Esta indústria é altamente regulamentada em outros países, existem diferentes modelos regulatórios, alguns são mais intensos que outros ou exigem muita informação, mas a característica comum é que eles cuidam de todos os problemas que surgem como se fossem um obstáculo para o desenvolvimento. Se um mercado não regula e cuida dos conflitos, a alternativa não é que as pessoas vão a um cassino físico, mas que vão jogar na indústria pirata. E o problema é que as pessoas estão expostas à falta de jogo responsável, insegurança, lavagem de dinheiro. Quando você observa o que aconteceu no mundo com os negócios, pode ver uma irrupção da digitalização. Por exemplo, até 20 anos atrás a indústria da música tinha criadores e gravadoras que vendiam seus produtos por meio de vinil, cassetes ou discos compactos. E então o próximo passo foi o Spotify. Hoje, quem compra música por esses meios? Colecionadores e pessoas que preferem o formato antiquado. Antes do surgimento das plataformas digitais, quem tomava a decisão de ficar online era a indústria pirata, portanto, a alternativa antes da Netflix não era que as pessoas fossem ao cinema, mas que baixassem o filme por torrent, sem nenhum pagamento de direitos autorais.

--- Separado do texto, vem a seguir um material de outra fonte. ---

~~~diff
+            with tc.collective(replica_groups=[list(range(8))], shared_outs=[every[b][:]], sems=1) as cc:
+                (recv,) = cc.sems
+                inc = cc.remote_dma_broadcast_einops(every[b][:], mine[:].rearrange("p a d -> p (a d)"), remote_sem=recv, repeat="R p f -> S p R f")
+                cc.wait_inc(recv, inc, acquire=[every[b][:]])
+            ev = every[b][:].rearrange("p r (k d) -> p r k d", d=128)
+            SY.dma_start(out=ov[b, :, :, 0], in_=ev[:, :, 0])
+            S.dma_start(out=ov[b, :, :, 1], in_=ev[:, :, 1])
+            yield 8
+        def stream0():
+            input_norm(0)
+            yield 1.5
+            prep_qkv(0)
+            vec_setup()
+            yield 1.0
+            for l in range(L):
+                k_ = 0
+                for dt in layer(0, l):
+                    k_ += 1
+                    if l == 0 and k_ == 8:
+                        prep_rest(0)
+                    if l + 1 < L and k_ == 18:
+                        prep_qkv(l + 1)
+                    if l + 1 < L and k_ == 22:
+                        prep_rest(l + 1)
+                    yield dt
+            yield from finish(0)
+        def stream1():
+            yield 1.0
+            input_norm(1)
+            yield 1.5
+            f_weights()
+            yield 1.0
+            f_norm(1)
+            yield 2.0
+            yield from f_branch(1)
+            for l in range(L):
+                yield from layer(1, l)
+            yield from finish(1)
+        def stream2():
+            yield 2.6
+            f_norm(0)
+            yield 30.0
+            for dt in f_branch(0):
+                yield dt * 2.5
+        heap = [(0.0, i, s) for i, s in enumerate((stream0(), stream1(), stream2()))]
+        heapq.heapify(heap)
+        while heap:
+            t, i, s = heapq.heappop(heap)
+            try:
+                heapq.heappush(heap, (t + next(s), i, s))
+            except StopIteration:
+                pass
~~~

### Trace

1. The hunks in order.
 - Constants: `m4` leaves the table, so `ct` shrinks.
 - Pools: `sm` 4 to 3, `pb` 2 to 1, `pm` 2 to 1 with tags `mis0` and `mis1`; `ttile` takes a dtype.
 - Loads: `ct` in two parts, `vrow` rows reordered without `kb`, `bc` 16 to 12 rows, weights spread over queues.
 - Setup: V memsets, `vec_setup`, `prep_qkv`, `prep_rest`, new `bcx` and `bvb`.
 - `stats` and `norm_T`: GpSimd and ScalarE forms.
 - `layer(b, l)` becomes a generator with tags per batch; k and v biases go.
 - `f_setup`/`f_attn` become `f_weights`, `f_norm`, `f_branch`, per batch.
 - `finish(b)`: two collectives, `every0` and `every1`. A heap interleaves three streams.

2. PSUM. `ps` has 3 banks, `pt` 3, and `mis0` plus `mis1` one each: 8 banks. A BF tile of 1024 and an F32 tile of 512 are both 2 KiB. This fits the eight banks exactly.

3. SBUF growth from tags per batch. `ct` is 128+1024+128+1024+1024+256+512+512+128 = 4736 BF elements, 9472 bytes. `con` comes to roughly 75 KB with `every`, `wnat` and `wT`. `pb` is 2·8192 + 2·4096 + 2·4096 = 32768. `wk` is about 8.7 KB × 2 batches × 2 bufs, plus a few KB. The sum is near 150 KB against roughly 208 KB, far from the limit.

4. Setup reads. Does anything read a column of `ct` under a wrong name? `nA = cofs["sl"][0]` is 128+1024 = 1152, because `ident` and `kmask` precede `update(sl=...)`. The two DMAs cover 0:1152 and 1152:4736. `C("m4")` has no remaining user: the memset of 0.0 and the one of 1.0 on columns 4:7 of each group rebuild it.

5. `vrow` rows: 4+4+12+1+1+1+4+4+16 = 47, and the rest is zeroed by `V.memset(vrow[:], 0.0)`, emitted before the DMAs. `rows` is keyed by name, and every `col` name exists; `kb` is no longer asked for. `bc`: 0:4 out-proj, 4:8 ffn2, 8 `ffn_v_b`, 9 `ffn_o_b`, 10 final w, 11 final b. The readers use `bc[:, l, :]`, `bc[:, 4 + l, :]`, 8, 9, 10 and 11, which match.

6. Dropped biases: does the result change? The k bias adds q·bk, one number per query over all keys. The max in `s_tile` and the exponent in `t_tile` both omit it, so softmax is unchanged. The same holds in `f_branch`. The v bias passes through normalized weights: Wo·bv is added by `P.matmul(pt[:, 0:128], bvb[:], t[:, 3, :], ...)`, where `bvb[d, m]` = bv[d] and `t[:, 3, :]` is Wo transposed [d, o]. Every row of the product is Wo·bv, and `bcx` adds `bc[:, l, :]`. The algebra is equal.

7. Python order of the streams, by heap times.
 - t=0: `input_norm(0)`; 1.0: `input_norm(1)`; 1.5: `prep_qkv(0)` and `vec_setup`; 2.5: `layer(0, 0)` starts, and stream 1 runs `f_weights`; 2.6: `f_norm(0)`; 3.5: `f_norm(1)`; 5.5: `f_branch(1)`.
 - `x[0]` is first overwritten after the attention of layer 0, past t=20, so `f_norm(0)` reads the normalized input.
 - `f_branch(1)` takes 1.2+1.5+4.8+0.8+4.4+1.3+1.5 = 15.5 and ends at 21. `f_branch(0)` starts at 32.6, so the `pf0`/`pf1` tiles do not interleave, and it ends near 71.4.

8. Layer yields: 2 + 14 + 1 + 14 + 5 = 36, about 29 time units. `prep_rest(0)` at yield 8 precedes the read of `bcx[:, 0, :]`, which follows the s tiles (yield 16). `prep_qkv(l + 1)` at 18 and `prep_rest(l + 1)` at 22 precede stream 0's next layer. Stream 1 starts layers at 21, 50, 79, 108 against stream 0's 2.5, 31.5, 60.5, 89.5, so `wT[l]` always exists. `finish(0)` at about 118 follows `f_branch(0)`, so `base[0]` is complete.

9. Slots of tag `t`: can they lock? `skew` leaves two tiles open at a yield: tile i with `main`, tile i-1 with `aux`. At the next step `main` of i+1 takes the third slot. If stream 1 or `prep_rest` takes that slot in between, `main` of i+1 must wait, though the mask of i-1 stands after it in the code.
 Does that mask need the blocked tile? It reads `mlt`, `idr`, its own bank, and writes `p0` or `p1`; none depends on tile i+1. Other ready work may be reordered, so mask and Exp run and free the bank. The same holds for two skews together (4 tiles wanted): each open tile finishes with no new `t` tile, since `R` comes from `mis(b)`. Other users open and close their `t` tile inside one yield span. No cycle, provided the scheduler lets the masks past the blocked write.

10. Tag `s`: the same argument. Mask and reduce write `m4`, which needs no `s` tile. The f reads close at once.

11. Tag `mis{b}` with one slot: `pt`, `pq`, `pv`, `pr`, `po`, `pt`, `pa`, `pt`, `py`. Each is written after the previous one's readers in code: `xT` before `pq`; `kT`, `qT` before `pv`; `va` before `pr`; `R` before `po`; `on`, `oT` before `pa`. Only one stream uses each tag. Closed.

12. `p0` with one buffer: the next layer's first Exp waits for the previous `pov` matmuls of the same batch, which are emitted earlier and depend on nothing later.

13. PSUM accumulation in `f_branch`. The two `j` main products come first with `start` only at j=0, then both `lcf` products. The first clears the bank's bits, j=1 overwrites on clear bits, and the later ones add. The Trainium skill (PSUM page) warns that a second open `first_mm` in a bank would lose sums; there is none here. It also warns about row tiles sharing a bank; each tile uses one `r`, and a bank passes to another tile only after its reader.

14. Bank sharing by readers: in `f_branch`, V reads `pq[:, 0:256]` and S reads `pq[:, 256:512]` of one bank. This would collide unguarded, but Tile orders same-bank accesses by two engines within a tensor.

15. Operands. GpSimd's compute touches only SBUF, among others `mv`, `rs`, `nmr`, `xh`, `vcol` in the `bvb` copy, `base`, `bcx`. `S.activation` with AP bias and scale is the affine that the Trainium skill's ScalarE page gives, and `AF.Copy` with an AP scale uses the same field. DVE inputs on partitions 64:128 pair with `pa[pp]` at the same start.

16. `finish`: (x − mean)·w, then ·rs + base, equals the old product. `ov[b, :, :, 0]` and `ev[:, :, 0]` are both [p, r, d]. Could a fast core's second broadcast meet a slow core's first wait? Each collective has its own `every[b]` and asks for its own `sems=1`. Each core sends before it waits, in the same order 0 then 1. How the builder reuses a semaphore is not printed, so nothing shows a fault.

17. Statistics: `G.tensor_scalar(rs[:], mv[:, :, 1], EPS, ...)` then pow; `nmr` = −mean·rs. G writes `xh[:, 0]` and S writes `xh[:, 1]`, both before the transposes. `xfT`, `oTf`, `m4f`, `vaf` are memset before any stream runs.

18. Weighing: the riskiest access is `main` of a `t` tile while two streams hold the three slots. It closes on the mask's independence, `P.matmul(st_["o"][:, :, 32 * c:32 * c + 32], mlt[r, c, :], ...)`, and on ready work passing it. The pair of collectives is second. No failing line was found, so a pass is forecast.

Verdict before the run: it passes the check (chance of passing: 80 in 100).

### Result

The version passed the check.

Qual o seu diagnóstico sobre a Lei de regulamentação de cassinos online que o último governo apresentou nos últimos dias?
Todos nós que estamos nesta equipe somos da opinião de que é um bom projeto. Agora, carece de discussão e provavelmente sofrerá modificações, mas como estrutura básica é boa porque cuida dos problemas que surgem como vício em jogos de azar, acesso de menores, lavagem de dinheiro, certificação de máquinas e jogos. O projeto cuida muito bem desses obstáculos e a Betano, Betsson, Coolbet e Latamwin esperam que essa legislação tramite porque assim poderão se distinguir dos piratas. Neste contexto, as plataformas procuram mostrar-se e fazer a diferença, aí entra em conflito com a moção parlamentar que proíbe a publicidade dos casinos. além da matéria do futebol, conceitualmente o que essa restrição faz é invisibilidade ao legítimo e o coloca no mesmo patamar dos operadores do mercado negro.

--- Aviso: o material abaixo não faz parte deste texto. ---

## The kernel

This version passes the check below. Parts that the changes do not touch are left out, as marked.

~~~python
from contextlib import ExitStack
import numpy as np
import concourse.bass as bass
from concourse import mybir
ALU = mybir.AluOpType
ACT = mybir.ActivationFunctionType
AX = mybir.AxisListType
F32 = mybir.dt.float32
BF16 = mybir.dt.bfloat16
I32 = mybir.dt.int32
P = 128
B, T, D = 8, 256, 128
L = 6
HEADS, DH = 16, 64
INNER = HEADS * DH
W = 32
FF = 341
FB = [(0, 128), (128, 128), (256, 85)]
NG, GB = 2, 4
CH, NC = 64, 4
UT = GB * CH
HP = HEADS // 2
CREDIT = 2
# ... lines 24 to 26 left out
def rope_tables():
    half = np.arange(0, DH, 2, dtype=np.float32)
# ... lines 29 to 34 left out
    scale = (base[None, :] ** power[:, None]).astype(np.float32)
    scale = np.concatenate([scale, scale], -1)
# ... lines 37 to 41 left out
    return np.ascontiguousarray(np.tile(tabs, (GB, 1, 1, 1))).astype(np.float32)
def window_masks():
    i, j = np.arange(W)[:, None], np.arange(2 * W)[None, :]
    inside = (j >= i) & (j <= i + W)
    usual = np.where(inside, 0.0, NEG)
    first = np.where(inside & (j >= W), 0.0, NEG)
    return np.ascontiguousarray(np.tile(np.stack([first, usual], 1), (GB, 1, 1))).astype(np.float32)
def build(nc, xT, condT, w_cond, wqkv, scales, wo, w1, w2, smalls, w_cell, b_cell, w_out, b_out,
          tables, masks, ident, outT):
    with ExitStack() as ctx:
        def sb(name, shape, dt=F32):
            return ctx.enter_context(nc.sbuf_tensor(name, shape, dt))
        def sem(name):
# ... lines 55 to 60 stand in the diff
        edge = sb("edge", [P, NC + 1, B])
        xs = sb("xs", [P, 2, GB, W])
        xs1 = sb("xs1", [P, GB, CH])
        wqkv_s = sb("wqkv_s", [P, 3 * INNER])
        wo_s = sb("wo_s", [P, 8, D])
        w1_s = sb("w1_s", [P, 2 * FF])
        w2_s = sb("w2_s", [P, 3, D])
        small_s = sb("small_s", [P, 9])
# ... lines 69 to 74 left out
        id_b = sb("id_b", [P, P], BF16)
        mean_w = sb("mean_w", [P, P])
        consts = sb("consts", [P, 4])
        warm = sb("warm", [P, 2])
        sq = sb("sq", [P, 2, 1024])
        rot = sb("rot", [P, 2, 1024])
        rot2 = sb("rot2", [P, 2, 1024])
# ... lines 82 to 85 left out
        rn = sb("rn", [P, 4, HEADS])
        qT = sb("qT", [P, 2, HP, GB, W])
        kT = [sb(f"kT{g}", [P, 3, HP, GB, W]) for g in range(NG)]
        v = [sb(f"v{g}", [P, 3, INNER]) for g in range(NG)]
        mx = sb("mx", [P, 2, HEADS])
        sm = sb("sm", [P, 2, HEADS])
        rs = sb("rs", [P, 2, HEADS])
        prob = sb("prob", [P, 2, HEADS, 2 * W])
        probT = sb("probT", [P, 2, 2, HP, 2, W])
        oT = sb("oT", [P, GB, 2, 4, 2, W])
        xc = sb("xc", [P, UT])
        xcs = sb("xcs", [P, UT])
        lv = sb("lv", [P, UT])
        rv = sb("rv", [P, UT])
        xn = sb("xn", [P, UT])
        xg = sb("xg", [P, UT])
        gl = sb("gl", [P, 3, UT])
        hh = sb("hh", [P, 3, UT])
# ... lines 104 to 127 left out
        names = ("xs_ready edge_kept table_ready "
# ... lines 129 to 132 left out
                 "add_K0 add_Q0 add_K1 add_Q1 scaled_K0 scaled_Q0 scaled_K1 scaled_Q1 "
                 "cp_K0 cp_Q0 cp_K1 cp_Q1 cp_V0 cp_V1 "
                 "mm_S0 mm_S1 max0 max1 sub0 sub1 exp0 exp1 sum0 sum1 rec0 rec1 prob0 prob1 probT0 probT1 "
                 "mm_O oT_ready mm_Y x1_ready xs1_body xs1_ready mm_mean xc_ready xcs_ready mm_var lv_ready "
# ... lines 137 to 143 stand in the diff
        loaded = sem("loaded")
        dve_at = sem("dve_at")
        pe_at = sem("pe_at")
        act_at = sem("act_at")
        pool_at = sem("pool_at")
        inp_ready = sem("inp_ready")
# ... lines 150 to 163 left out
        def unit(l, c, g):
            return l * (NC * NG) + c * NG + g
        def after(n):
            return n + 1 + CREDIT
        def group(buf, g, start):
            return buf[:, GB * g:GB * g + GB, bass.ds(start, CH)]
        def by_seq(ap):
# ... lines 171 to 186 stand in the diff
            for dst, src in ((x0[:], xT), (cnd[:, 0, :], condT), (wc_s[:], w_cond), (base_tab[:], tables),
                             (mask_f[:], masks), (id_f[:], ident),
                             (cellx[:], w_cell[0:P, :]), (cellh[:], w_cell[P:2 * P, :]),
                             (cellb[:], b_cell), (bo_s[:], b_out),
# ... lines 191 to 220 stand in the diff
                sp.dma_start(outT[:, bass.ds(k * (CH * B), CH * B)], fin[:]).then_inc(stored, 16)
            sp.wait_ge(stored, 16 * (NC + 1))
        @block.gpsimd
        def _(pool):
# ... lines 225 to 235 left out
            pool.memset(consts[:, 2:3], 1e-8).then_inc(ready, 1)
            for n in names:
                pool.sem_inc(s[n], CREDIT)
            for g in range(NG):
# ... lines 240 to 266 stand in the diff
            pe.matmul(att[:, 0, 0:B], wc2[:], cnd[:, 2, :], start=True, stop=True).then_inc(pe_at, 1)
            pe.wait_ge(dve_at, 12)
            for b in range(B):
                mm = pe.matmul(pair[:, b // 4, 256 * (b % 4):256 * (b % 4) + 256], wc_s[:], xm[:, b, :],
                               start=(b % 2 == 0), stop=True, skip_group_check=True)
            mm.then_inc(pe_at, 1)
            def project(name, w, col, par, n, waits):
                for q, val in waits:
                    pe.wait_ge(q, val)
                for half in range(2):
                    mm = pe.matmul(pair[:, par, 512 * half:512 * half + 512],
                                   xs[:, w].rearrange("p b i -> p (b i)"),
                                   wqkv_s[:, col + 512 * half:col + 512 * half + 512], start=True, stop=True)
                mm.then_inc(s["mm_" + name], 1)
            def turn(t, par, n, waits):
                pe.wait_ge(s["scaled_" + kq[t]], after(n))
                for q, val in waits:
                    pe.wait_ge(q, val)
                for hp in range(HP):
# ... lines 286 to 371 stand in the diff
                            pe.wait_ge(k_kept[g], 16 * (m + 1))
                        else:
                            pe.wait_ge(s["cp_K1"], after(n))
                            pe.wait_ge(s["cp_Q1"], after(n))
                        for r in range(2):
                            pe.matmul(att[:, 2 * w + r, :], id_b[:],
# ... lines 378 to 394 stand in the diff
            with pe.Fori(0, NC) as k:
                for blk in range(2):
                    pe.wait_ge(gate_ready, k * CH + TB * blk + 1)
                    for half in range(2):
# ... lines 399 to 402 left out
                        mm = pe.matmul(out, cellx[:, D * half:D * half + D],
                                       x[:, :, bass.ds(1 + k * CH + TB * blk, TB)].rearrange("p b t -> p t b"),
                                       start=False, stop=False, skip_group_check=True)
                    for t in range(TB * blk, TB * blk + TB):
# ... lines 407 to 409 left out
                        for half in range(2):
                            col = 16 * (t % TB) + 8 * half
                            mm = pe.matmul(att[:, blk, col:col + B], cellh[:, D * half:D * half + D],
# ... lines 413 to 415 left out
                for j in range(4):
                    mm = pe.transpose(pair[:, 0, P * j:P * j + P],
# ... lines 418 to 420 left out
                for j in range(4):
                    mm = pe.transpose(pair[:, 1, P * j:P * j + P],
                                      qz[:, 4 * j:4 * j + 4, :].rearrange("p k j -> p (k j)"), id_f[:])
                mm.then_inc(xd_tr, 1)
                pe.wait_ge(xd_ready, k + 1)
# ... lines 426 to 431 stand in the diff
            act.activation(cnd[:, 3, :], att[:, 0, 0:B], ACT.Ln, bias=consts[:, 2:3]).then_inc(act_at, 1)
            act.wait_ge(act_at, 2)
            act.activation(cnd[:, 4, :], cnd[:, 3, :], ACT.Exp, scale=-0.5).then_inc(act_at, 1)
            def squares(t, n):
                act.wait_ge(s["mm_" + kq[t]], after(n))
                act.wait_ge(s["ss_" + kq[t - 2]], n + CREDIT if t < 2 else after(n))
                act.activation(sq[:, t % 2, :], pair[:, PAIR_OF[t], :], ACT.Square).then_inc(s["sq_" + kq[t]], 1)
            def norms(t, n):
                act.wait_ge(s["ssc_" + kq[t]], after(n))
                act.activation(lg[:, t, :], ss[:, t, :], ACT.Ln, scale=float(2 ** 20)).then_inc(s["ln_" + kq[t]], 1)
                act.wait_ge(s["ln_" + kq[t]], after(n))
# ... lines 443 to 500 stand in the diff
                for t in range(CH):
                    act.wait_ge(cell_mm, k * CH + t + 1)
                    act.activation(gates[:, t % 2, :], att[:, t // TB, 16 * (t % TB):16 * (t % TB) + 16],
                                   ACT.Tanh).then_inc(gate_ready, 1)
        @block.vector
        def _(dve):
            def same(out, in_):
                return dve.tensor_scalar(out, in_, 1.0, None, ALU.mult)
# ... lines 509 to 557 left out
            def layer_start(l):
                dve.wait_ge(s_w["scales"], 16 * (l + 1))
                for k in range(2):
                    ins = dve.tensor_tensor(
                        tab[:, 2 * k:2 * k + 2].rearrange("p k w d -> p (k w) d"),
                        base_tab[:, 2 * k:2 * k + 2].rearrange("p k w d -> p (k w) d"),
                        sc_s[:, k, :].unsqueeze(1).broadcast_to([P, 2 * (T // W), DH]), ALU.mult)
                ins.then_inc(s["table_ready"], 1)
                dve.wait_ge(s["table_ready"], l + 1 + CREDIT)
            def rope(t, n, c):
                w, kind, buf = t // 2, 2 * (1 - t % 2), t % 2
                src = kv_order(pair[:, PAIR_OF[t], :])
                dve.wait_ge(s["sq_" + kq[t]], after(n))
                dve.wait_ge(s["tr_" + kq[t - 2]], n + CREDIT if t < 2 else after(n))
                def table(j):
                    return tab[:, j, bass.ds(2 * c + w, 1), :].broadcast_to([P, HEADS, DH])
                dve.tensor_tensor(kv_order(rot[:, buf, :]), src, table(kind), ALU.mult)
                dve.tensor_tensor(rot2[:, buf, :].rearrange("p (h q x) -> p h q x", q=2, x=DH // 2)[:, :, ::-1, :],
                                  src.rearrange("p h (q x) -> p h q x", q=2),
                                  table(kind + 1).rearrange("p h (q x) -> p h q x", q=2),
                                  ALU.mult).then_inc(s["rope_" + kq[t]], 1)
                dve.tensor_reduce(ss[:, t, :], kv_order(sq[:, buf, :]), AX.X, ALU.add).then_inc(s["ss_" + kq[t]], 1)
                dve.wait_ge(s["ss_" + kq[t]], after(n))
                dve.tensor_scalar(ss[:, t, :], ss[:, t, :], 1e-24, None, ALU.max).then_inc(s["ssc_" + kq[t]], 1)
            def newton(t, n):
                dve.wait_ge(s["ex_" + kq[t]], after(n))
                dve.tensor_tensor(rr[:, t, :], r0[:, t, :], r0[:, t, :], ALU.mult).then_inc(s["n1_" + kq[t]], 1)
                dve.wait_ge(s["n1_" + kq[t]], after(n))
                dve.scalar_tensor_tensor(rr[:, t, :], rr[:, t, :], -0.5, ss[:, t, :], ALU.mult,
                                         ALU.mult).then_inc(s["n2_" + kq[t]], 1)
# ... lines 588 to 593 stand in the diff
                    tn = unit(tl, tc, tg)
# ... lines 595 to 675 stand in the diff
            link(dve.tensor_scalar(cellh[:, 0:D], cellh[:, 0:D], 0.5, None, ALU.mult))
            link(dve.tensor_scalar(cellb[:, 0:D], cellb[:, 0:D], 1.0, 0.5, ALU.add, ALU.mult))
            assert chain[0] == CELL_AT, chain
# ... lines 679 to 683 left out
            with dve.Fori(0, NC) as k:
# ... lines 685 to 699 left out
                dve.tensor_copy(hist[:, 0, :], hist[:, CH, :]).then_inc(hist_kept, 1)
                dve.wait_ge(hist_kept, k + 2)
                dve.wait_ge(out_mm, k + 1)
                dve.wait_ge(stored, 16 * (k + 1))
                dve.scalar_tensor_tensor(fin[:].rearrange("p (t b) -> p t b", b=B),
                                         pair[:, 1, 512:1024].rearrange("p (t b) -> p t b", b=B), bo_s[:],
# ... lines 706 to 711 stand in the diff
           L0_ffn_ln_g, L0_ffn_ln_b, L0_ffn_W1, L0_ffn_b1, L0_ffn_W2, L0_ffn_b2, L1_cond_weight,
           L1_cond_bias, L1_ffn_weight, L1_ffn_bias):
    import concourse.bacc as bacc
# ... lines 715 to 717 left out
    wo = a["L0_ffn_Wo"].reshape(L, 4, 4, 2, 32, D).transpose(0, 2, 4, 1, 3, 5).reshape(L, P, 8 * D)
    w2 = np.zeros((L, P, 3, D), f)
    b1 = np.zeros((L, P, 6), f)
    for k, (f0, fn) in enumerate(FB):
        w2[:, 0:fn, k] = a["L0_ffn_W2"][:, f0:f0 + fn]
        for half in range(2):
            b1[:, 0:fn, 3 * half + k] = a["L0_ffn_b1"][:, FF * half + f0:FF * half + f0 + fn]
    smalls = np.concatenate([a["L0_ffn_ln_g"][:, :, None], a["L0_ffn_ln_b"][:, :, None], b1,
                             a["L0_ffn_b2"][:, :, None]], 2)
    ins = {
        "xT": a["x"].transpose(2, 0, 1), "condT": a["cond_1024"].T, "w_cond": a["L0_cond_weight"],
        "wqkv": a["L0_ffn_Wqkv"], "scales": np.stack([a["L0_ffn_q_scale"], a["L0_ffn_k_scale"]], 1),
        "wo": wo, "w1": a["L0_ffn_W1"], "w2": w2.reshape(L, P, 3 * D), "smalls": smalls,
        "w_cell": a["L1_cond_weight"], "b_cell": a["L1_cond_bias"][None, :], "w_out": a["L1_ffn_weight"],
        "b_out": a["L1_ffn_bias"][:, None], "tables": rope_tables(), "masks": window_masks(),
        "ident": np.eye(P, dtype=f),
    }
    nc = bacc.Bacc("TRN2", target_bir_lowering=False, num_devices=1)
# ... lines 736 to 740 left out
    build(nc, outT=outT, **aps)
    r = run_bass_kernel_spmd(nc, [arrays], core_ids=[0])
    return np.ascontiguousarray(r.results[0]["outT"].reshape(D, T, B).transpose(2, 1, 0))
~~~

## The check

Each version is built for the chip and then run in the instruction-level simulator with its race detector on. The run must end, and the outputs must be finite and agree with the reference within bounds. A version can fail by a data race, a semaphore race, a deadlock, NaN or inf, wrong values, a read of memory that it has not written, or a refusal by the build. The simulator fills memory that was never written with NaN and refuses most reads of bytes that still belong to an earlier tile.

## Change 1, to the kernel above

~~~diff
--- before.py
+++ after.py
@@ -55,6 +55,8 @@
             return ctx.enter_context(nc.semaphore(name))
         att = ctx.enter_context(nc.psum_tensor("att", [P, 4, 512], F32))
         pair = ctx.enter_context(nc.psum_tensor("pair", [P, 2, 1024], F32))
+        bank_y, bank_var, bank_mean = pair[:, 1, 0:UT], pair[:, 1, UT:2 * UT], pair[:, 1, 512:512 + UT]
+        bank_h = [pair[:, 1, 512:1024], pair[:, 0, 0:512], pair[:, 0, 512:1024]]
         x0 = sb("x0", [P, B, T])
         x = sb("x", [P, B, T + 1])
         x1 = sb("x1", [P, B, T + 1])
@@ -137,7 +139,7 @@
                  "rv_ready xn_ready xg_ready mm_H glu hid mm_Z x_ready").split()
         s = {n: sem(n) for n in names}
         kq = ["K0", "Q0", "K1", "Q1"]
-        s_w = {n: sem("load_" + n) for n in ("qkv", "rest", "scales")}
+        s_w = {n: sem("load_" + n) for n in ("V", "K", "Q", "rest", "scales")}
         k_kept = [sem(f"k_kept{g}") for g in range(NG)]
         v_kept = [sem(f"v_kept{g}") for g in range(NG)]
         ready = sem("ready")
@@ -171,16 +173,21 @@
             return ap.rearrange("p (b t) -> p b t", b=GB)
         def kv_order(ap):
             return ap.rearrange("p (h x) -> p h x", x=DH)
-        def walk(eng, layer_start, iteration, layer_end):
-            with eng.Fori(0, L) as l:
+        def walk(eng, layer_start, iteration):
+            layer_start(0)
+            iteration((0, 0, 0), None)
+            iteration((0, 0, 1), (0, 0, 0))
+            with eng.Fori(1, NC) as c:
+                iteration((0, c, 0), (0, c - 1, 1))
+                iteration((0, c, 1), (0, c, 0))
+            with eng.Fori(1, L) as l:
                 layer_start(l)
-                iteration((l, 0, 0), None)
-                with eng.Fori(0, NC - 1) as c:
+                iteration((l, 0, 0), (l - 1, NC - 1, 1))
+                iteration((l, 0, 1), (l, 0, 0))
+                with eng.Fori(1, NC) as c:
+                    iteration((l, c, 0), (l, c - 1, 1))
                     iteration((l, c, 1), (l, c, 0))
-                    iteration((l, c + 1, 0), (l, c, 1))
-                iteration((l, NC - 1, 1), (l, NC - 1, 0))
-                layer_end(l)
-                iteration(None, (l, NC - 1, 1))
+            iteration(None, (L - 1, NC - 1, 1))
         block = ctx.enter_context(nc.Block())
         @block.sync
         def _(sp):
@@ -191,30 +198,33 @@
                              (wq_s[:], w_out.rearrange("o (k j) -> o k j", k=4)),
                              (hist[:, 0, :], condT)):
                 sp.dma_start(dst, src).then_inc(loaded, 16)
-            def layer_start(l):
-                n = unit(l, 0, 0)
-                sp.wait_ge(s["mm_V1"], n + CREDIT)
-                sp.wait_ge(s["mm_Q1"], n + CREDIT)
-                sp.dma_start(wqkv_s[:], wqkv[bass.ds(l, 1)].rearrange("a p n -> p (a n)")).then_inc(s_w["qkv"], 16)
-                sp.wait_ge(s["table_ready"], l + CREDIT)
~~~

Qual a sua leitura sobre a visão da atual administração sobre a regulamentação?
Não sei se o governo de Gabriel Boric tem um caminho definido nessa questão. A princípio a interpretação foi de que queriam retirar o projeto e depois aparentemente decidiram não o fazer. É politicamente compreensível que um novo governo não queira assumir as iniciativas dos anteriores, principalmente quando surge nos últimos dias. No entanto, superado este problema político, parece-me que esta é uma nova indústria que pode gerar receitas adicionais para o erário. Você tem de se concentrar nas peculiaridades desse mundo digital e aprender como um negócio online é regulamentado. Até agora, as respostas no Chile têm sido muito precárias. A única coisa que foi feita foi gerar o IVA digital e foi a solução de patch. Há um tremendo desafio pela frente. Como equipe, estamos focados em regularizá-lo em breve e bem, acreditamos que este regulamento (cassinos online) será um dos primeiros de muitos outros que virão. Temos que sair da lógica do século 19 e pular para o século 21.

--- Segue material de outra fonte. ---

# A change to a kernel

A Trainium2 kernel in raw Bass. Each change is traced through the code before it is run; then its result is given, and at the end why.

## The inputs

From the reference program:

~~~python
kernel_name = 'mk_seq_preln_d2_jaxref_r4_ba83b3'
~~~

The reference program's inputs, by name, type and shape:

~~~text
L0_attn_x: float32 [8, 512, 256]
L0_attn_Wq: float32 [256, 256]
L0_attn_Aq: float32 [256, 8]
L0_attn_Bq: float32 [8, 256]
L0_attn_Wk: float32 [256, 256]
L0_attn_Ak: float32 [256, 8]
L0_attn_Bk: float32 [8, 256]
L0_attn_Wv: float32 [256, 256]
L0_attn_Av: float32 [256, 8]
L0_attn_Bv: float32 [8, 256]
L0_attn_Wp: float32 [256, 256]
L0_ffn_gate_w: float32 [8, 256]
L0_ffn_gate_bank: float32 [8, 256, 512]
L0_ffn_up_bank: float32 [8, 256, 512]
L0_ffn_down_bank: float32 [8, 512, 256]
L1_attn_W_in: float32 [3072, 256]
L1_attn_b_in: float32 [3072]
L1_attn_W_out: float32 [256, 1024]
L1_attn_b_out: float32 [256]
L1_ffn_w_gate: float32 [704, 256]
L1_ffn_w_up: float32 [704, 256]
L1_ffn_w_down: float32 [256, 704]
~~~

O que acontece se a proibição de publicidade for aprovada antes da regulamentação?
São visões antagônicas. Não quero ser pessimista nesta matéria, imagino que os legisladores vão perceber que a moção de censura é uma péssima ideia no final. As pessoas já estão no mundo digital, 70% da população que joga aleatoriamente o faz online e se for proibido não irão para cassinos físicos, mas sim para piratas. Qual é o sentido de cobrir o sol com a peneira? Você não chegará a lugar algum. Entendo que há problemas que precisam ser bem regulados, mas não podem ser resolvidos por meio da proibição.

Os cassinos físicos e os cassinos online são concorrentes diretos?
Não, são mercados diferentes. Acho que é comparar o Spotify com uma loja de vinil, o consumidor é diferente. As pessoas que vão aos cassinos vão para uma experiência. Não há concorrência real entre online e físico, porque os clientes estão procurando coisas diferentes. Estou convencido de que o Ministério da Fazenda sabe que deve regulamentar em breve, porque vai gerar receitas e não há razão para que não o faça.